Non sopportava alcun tipo di costrizione, ma amava esercitare la comunanza con coloro che gli erano intellettualmente vicini e coltivò alcune importanti amicizie per l' intera vita.
Era cordiale con tutti, gentile con le persone di ogni classe sociale ed età, positivamente disponibile verso l' umanità intera.
Non sopportava, però, l' imposizione di alcun pesante fardello emotivo.
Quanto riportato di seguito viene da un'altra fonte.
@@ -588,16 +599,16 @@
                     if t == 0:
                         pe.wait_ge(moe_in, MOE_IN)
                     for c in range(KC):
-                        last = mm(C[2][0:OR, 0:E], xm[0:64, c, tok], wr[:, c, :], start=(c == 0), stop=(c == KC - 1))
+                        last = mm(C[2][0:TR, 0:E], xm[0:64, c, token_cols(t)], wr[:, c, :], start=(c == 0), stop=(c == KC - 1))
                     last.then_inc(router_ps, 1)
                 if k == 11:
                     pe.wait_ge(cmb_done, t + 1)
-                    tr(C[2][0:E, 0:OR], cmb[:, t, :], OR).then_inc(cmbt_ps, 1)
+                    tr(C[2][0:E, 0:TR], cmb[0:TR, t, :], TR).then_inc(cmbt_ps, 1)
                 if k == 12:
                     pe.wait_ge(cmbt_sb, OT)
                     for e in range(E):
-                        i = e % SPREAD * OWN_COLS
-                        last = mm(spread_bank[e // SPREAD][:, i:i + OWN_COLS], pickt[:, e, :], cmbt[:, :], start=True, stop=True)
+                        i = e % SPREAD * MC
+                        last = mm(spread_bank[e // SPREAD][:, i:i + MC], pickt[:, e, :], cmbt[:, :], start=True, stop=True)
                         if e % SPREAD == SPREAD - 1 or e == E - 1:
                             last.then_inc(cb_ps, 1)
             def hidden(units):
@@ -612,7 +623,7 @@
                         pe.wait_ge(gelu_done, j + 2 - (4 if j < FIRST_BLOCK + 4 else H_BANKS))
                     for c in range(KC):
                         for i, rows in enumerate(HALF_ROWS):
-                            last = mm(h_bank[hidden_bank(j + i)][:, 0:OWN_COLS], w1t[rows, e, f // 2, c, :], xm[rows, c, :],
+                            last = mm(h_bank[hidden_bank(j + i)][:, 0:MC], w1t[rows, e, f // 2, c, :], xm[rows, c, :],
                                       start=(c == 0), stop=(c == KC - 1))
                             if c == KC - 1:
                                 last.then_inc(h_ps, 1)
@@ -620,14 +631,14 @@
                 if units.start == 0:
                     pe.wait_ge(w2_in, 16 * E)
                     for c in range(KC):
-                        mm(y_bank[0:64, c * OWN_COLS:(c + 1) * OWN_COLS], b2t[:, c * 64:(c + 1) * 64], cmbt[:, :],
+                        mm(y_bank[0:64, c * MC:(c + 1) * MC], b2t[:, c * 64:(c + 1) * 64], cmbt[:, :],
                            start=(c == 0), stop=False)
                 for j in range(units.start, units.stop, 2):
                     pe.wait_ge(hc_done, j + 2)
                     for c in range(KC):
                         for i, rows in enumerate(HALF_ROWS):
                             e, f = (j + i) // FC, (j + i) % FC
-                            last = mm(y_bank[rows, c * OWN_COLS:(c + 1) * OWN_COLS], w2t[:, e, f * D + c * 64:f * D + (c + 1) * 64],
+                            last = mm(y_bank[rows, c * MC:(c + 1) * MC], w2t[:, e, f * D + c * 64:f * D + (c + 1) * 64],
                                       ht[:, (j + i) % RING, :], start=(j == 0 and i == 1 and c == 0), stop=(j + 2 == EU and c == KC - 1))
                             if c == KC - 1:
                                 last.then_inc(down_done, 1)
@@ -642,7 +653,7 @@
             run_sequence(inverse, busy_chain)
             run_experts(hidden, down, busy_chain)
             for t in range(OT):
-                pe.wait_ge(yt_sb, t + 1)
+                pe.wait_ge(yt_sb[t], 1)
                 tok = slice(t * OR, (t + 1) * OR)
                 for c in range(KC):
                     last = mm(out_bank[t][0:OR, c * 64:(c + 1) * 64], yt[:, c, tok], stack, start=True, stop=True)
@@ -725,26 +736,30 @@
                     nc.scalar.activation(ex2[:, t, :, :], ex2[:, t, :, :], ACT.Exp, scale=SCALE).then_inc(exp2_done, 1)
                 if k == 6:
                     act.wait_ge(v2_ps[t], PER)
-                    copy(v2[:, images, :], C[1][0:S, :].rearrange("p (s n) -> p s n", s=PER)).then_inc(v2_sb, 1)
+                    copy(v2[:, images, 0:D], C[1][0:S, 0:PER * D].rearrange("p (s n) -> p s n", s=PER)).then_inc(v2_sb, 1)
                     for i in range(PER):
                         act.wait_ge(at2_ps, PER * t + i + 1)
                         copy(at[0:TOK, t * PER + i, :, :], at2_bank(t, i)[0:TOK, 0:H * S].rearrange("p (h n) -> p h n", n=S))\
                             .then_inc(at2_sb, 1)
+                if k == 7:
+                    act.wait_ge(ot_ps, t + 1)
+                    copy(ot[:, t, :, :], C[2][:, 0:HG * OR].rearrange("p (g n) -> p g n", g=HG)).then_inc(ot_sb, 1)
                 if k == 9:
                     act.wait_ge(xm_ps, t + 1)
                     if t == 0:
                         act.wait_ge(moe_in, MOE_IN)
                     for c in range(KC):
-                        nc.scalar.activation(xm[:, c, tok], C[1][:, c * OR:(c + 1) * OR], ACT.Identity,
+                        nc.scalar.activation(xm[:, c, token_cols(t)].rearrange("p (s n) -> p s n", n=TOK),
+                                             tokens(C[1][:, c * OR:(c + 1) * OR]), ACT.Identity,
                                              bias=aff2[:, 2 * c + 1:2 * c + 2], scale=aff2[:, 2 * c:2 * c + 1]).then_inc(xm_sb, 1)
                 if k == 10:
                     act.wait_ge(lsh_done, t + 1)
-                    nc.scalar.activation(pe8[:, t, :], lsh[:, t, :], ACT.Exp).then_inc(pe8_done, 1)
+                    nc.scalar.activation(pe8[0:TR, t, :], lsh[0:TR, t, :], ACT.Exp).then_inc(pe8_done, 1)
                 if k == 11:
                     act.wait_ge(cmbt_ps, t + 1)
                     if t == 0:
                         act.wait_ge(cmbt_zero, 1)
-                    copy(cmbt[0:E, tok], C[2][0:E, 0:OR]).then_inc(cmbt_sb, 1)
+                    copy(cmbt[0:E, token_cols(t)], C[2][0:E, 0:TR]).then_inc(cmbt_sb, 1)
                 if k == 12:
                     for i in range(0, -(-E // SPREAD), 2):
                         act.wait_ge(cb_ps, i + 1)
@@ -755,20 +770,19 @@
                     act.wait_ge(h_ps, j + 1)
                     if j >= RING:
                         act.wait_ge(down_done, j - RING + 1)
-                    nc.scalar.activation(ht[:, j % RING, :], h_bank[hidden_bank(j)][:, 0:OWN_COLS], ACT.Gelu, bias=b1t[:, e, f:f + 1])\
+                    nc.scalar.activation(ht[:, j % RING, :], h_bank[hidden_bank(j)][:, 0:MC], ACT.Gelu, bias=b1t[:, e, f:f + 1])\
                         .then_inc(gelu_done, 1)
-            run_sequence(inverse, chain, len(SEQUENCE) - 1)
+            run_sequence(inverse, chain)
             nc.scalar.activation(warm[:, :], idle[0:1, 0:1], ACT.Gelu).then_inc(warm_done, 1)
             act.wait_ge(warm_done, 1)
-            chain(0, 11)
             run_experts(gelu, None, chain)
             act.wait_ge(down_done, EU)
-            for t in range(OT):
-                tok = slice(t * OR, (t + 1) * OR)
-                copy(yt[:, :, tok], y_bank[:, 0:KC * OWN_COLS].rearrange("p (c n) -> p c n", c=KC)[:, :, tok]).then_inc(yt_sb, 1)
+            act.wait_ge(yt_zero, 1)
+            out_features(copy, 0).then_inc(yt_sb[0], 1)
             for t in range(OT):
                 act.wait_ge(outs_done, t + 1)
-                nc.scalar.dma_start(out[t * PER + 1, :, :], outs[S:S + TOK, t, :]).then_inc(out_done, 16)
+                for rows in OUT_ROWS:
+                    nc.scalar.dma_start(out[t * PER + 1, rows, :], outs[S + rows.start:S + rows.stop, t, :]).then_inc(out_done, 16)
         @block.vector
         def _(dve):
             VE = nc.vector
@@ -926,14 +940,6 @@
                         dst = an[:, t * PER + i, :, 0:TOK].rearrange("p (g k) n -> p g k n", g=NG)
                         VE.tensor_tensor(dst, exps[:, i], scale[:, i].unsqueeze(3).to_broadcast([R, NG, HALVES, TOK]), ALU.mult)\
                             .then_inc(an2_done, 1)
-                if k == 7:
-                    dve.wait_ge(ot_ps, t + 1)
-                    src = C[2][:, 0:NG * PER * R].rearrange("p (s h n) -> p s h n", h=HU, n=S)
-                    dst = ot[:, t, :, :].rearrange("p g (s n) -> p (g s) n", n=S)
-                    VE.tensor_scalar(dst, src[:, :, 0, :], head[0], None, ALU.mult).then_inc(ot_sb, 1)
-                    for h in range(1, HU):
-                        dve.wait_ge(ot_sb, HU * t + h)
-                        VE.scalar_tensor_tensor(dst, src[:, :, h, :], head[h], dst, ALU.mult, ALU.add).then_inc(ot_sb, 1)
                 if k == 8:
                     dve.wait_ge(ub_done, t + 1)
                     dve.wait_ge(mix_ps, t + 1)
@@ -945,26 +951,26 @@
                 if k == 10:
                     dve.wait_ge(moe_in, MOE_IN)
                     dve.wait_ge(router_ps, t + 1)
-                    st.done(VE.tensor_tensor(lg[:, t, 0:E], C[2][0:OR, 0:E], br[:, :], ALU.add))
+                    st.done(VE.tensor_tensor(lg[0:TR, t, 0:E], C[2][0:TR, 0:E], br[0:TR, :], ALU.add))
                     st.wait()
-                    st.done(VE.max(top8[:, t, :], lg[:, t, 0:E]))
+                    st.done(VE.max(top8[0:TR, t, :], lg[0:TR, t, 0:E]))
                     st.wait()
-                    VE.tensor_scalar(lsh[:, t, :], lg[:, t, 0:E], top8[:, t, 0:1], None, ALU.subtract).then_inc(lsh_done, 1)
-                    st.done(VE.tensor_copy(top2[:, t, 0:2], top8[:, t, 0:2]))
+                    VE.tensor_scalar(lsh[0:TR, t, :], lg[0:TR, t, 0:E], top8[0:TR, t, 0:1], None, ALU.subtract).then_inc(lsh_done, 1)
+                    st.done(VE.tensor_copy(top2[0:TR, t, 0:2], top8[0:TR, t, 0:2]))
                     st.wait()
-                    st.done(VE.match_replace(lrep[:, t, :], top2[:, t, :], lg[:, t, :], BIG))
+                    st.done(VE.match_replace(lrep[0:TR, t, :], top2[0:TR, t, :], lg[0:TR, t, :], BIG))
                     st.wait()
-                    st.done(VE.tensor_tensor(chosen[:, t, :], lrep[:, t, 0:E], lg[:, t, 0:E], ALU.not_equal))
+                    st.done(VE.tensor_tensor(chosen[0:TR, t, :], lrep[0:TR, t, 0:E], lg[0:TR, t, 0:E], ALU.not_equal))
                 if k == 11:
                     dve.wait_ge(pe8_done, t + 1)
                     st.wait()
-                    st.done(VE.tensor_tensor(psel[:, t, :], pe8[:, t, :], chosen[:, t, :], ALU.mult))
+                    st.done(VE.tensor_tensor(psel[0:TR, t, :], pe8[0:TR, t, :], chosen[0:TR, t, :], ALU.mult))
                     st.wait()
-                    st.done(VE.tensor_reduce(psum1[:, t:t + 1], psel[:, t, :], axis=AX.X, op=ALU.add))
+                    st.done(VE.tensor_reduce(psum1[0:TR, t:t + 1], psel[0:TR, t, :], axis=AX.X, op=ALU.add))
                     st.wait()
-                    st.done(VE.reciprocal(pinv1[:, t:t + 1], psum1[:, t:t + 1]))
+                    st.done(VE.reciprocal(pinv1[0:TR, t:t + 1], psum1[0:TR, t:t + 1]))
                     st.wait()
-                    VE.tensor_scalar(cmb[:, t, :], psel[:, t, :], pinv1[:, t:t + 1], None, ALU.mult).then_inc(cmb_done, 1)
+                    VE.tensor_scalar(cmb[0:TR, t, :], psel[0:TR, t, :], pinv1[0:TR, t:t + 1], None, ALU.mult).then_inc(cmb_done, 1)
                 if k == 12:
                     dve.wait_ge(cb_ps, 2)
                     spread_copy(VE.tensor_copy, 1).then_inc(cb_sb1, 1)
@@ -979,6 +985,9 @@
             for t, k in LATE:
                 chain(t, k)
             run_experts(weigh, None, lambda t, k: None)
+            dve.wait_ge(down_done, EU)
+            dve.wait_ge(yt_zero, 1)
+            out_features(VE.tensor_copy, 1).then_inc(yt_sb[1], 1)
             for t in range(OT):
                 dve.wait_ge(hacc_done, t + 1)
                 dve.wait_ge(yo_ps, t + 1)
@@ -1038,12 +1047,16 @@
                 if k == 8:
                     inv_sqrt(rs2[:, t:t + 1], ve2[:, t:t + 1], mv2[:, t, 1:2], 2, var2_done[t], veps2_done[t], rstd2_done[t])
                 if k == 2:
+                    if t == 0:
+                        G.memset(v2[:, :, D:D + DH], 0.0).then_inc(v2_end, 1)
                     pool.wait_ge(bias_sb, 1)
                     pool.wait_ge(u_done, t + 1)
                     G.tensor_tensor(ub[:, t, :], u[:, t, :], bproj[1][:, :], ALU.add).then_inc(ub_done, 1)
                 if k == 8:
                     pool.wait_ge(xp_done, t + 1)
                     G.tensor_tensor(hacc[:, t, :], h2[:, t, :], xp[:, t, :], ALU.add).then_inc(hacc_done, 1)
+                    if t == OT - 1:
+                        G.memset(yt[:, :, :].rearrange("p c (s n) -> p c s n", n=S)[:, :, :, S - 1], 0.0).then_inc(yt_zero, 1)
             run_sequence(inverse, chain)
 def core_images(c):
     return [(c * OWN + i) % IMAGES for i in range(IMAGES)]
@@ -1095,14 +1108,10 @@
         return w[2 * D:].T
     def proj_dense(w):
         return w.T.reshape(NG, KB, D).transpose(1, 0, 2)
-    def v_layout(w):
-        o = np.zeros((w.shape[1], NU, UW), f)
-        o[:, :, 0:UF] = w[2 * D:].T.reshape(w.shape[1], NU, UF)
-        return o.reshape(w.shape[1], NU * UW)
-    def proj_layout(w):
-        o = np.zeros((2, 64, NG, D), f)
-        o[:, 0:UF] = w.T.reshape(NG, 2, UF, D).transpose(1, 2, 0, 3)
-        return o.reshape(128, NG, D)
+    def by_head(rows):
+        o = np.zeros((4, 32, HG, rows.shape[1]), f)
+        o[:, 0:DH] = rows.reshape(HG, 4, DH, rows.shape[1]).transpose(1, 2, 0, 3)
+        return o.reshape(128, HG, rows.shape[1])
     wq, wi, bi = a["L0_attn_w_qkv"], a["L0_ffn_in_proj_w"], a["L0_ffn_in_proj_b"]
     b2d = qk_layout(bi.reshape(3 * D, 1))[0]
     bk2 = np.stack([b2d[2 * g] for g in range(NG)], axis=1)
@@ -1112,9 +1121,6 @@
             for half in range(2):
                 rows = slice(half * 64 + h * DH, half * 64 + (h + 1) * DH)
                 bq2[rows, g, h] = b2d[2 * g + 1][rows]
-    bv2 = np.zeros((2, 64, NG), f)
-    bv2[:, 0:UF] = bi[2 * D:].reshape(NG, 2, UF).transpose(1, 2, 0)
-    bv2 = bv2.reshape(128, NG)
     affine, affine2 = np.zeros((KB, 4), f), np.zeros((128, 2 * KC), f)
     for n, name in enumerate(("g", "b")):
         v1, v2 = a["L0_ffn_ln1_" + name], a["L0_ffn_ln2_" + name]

Ebbe, per questa sua "intolleranza", una vita sentimentale piuttosto turbolenta, spesso dolorosa.
"Sono davvero un 'viaggiatore solitario', non mi sono mai dato con tutto il cuore né al paese che mi ha visto nascere, né alla casa, né ai miei amici e neppure ai congiunti più prossimi; verso tutti questi legami mai mi è avvenuto di perdere un certo senso di distacco e un bisogno di solitudine"
Era una naturale espressione di una certa forma di necessaria impermeabilizzazione degli aspetti umani del suo mondo, una commistione di freddezza e calore. "Il mio ardente senso di giustizia e di responsabilità sociale si è sempre trovato a contrastare singolarmente con il mio scarso bisogno di contatti diretti con gli altri esseri umani e con la società". Disse di lui il suo collaboratore Leopold Infeld: " ... La sua estrema gentilezza e il suo pudore sono totalmente impersonali e sembrano provenire da un altro pianeta."
***
Si chiamava Albert Einstein.
Forse, per il geniale fisico, il "distacco" era necessario per dar modo ai suoi pensieri di svilupparsi in totale autonomia, oppure -forse-, era affetto da una qualche impossibilità ad esercitare compiutamente l' empatia, e quindi anche -forse- un eventuale sedicente eccesso di sensibilità, in lui, gli avrebbe provocato, empatizzando, un dolore eccessivo, che temeva di non saper sostenere.
Degli uomini continuano a piacermi più le fragilità che le glorie.